Whichever lines of the entries hold the word "Sqrt" should be identified and copied.
※ ※ ※
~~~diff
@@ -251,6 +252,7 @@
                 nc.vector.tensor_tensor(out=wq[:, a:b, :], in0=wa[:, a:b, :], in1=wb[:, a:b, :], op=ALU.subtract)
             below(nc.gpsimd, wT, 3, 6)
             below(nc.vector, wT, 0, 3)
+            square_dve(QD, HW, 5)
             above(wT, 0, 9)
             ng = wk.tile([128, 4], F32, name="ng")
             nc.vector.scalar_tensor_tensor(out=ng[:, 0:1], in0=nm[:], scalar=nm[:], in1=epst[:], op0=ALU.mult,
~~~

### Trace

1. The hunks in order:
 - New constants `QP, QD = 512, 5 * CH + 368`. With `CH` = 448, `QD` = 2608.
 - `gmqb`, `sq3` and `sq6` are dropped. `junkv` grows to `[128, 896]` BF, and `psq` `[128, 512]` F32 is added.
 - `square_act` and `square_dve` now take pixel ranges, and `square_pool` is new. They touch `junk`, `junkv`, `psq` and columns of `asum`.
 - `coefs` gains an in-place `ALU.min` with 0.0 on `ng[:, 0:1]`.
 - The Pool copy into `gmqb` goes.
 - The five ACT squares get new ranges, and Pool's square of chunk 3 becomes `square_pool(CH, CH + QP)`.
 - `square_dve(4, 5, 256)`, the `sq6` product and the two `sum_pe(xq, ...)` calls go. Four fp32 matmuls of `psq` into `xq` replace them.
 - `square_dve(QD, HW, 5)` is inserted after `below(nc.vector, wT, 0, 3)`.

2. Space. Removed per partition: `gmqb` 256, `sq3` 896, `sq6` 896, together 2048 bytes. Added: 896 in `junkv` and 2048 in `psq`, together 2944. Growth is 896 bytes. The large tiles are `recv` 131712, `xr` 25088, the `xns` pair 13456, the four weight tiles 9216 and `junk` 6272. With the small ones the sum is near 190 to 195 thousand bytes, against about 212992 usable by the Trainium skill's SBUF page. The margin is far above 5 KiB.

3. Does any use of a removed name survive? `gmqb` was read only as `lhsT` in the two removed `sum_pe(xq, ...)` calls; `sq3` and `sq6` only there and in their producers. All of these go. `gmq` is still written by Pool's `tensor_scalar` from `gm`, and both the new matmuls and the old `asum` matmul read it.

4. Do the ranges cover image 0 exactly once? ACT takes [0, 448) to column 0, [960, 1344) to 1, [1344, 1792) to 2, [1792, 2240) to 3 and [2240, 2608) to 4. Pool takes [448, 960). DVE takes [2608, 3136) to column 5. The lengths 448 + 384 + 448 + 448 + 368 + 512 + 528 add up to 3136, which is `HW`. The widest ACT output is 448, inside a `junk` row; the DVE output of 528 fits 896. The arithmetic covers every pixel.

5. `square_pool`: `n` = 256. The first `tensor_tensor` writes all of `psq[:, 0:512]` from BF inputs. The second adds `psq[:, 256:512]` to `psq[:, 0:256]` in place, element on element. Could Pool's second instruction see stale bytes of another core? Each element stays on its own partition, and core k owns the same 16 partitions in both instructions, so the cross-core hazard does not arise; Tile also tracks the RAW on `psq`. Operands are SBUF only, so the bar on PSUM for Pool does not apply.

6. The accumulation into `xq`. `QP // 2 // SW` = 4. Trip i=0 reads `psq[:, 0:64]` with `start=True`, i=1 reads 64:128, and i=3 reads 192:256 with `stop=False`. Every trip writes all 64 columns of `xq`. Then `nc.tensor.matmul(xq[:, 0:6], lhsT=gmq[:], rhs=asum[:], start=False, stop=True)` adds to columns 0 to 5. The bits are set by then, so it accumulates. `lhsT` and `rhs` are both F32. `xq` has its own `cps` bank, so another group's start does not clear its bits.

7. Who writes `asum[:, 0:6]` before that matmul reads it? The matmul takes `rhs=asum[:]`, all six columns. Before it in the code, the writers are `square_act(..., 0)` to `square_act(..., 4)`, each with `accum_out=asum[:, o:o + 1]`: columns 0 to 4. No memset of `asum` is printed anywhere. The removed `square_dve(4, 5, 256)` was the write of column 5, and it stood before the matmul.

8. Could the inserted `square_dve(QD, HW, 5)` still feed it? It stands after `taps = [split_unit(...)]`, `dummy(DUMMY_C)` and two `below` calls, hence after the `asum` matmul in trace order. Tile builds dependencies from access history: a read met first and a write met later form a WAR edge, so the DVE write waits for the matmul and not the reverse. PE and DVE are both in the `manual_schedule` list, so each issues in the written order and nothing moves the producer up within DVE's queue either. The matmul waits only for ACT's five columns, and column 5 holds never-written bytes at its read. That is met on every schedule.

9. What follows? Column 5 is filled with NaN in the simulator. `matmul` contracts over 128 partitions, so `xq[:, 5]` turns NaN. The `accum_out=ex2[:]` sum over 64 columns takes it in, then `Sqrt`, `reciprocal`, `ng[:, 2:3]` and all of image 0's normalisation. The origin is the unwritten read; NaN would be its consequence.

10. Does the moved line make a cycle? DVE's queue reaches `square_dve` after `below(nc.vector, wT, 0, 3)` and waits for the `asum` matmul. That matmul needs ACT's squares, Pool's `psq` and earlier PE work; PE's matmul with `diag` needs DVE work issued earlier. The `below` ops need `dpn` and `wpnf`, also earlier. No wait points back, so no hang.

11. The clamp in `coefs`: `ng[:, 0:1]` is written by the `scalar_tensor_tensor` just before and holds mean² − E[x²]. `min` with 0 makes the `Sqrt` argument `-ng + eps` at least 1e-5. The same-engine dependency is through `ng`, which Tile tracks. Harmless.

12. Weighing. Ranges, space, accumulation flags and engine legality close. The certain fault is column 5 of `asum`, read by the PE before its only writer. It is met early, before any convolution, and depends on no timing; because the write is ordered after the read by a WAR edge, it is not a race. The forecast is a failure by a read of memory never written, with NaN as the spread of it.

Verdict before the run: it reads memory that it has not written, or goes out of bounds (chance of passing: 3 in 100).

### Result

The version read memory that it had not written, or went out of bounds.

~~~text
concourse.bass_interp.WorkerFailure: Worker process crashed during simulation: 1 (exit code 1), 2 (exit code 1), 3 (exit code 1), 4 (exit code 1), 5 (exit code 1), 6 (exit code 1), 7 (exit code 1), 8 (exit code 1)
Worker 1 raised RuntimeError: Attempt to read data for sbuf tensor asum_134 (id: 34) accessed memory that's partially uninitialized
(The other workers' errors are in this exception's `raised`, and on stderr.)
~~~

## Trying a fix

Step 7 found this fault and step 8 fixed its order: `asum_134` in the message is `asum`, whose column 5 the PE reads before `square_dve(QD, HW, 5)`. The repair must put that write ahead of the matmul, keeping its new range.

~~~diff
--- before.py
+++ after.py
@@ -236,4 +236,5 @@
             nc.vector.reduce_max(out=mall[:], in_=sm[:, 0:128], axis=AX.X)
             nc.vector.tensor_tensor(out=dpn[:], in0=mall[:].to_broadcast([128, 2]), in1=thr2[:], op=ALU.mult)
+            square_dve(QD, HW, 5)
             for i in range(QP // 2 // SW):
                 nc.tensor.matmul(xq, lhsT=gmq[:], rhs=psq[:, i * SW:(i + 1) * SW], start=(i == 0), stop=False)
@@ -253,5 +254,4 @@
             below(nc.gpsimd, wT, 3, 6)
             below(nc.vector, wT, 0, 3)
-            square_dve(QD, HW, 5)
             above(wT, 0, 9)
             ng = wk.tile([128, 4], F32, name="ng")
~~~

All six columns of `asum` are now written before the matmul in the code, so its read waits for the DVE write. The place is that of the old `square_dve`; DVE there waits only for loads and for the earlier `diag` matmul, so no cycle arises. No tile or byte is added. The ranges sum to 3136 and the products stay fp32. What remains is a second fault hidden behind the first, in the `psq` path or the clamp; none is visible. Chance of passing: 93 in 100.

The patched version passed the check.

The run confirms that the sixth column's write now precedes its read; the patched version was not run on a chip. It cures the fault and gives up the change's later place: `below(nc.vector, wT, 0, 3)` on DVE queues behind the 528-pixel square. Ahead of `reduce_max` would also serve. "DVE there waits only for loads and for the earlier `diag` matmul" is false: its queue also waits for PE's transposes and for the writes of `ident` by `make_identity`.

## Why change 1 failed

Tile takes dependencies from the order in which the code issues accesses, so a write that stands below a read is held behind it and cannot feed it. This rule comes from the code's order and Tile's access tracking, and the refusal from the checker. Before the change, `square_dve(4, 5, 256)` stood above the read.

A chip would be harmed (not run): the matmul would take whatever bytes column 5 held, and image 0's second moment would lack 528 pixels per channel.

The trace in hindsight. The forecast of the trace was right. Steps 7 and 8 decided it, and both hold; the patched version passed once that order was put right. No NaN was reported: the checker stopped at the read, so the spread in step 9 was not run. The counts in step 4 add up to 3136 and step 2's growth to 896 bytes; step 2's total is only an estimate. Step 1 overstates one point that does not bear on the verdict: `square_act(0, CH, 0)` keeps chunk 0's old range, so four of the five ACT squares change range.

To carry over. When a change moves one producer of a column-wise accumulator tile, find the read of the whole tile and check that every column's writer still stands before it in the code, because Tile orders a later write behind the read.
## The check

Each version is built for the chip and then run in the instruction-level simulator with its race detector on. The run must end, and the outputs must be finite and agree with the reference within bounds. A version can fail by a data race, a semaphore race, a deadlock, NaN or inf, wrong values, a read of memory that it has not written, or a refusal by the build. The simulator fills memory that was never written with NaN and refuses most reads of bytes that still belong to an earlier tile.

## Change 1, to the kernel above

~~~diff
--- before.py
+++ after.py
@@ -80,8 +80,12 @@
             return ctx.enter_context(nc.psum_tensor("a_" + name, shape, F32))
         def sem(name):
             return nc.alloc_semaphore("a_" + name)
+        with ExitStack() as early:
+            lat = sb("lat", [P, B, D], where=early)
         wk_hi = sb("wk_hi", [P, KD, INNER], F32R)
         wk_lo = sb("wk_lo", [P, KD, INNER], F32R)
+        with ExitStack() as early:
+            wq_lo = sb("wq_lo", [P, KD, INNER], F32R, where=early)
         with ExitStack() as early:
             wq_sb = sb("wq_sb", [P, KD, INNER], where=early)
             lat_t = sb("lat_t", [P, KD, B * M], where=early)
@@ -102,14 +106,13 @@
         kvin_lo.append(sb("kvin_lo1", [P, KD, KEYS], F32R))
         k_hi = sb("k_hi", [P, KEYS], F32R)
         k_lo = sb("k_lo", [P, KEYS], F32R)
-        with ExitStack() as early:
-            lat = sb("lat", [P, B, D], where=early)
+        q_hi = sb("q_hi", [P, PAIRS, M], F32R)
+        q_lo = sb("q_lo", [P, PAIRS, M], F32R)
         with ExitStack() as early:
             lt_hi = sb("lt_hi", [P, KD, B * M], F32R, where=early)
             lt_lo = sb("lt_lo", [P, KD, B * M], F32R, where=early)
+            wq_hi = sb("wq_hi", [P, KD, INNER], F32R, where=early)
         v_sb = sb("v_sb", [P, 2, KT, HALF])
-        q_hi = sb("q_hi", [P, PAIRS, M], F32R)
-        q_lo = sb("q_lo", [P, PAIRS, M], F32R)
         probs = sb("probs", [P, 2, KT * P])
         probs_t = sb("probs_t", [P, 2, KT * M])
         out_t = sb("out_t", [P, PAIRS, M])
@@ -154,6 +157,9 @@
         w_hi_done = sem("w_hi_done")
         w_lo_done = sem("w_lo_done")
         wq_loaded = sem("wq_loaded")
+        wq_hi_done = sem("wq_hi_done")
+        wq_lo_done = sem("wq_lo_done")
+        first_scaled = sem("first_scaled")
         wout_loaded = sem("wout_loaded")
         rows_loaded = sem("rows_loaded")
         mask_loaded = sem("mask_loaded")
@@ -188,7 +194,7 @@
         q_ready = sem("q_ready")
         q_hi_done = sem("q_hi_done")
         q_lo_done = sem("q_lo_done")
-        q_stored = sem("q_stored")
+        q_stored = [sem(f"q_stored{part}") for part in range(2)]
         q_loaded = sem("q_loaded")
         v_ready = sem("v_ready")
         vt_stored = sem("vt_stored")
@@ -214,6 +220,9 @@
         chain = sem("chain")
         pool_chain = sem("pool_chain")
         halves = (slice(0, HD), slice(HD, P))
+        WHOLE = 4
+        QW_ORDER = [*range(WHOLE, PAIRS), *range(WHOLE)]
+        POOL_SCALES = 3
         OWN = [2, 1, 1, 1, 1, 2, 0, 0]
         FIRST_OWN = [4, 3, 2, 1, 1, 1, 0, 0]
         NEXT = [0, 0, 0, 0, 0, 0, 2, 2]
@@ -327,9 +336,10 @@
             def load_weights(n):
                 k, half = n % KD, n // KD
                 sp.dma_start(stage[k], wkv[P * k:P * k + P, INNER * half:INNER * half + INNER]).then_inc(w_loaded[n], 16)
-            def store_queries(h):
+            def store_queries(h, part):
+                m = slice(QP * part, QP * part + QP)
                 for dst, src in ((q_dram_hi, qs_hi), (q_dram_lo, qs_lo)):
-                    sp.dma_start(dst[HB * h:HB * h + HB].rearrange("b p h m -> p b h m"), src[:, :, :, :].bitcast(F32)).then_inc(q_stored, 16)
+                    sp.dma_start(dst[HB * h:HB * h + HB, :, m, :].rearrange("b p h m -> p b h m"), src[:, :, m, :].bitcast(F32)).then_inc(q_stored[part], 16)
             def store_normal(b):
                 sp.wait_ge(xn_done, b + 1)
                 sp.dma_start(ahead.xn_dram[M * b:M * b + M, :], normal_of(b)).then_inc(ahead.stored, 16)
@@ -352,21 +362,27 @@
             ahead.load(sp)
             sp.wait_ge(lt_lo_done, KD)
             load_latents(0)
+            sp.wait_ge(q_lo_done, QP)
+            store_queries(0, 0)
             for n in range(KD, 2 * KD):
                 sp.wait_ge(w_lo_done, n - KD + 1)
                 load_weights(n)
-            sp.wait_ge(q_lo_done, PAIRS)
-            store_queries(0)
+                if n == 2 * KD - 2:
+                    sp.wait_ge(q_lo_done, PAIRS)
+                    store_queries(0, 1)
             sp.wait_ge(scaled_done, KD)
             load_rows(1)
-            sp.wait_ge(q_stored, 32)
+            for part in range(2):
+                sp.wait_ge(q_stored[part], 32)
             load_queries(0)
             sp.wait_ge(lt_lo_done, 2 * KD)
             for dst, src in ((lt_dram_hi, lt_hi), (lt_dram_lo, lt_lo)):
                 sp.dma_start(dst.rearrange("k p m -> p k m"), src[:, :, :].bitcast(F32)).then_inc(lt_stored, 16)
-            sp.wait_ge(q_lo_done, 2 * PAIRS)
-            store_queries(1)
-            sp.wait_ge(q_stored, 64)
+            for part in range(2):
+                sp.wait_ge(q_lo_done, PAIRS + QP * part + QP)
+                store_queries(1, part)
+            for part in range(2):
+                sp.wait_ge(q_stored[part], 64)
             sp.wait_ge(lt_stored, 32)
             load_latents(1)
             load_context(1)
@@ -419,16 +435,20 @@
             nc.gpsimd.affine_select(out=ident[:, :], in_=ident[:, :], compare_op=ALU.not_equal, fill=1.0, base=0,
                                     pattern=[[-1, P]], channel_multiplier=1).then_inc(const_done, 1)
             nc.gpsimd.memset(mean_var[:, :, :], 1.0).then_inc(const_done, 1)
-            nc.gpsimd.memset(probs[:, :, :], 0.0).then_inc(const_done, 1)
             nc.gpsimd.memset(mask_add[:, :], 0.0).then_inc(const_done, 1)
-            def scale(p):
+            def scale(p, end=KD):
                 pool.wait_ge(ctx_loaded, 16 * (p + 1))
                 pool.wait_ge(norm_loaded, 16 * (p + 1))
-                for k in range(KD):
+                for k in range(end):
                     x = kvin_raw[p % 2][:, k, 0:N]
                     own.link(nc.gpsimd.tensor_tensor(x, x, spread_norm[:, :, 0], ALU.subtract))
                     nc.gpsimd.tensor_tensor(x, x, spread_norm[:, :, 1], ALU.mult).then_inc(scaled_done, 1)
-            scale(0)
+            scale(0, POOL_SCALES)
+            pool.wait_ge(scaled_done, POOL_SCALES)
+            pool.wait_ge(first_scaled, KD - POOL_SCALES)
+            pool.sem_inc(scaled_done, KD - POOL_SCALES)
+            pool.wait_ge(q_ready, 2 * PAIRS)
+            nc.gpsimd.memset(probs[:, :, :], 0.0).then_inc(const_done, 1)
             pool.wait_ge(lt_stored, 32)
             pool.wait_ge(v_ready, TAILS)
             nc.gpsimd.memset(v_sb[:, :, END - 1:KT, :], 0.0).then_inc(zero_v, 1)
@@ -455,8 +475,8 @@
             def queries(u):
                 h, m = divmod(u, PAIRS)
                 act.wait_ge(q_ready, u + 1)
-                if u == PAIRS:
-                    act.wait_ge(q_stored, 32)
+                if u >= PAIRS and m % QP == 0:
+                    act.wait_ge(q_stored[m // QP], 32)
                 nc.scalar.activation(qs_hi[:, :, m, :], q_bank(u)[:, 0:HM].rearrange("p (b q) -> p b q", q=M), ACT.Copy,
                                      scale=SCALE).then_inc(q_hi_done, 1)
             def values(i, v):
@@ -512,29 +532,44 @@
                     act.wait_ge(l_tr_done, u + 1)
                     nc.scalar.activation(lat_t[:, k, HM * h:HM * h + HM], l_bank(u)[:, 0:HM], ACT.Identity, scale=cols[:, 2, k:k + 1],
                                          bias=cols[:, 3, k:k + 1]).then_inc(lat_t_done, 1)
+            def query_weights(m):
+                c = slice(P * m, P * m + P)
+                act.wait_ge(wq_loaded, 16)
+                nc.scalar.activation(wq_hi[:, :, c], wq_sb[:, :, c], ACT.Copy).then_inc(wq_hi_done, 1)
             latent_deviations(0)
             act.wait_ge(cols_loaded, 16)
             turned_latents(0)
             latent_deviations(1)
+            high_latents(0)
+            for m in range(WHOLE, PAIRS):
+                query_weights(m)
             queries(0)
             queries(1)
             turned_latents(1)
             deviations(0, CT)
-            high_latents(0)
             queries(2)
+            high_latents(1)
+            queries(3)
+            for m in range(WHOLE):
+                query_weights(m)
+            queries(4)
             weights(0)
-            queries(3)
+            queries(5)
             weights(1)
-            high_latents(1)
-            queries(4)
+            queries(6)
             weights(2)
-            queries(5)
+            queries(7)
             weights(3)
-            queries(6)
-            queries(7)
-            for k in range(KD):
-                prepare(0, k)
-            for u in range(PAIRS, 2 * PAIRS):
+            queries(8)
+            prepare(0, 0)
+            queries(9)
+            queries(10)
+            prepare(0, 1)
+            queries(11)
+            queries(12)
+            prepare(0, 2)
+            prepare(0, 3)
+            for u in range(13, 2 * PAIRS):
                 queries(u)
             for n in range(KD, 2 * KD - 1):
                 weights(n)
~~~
※ ※ ※
■ **Written response**
9. What follows? Column 5 is filled with NaN in the simulator. `matmul` contracts over 128 partitions, so `xq[:, 5]` turns NaN. The `accum_out=ex2[:]` sum over 64 columns takes it in, then `Sqrt`, `reciprocal`, `ng[:, 2:3]` and all of image 0's normalisation. The origin is the unwritten read; NaN would be its consequence.
11. The clamp in `coefs`: `ng[:, 0:1]` is written by the `scalar_tensor_tensor` just before and holds mean² − E[x²]. `min` with 0 makes the `Sqrt` argument `-ng + eps` at least 1e-5. The same-engine dependency is through `ng`, which Tile tracks. Harmless.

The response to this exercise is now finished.